**INPUT RECORDS**
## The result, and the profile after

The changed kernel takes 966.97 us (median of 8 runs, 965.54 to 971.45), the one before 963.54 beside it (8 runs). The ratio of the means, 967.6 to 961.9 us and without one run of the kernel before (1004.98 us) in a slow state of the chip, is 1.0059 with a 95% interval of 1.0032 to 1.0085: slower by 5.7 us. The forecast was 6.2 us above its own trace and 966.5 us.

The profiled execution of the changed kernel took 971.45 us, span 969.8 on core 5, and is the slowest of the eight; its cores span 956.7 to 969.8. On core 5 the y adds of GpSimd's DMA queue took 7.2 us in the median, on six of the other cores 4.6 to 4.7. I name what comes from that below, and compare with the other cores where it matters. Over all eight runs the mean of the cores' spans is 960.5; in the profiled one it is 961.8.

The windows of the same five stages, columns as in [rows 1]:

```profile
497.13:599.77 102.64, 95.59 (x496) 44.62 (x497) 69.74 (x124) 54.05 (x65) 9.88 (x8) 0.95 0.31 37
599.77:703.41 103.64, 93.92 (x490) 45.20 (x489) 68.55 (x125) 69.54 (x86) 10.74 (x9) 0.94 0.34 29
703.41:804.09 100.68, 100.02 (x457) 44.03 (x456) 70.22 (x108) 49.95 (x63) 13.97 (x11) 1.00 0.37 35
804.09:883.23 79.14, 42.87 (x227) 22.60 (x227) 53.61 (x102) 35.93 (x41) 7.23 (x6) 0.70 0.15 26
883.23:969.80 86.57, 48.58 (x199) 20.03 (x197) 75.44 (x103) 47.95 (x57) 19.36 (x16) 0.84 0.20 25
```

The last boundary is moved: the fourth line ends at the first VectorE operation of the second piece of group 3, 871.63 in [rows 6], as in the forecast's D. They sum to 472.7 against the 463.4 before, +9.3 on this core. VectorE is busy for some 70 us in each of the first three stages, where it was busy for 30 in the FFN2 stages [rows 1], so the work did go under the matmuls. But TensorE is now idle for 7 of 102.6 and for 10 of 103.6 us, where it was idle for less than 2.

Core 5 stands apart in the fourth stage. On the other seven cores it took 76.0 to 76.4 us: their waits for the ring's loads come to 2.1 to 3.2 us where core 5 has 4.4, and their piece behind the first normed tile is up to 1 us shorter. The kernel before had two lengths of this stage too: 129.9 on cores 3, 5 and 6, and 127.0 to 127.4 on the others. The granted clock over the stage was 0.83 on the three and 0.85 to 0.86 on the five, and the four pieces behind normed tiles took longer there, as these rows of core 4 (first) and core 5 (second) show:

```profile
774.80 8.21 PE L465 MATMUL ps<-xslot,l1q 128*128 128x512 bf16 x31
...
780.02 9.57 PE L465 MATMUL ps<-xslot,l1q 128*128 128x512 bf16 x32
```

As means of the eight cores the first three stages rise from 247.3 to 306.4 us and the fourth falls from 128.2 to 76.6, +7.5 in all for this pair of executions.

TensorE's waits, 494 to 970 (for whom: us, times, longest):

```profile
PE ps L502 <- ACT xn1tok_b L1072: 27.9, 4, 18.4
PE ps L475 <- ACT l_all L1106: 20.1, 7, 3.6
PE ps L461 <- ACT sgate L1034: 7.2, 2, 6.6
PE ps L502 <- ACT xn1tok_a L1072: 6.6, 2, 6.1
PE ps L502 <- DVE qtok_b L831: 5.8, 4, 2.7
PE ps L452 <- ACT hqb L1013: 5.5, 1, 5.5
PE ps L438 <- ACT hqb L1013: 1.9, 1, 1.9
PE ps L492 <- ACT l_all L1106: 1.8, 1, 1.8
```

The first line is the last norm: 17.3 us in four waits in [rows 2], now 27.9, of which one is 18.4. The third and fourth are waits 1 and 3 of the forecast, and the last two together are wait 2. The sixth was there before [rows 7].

**WHAT YOU HAVE TO DO**
Copy the records above exactly, please, but only from the first line through the line containing "The changed kernel takes".

**REPLY TO THE EXERCISE**
## The result, and the profile after

The changed kernel takes 966.97 us (median of 8 runs, 965.54 to 971.45), the one before 963.54 beside it (8 runs). The ratio of the means, 967.6 to 961.9 us and without one run of the kernel before (1004.98 us) in a slow state of the chip, is 1.0059 with a 95% interval of 1.0032 to 1.0085: slower by 5.7 us. The forecast was 6.2 us above its own trace and 966.5 us.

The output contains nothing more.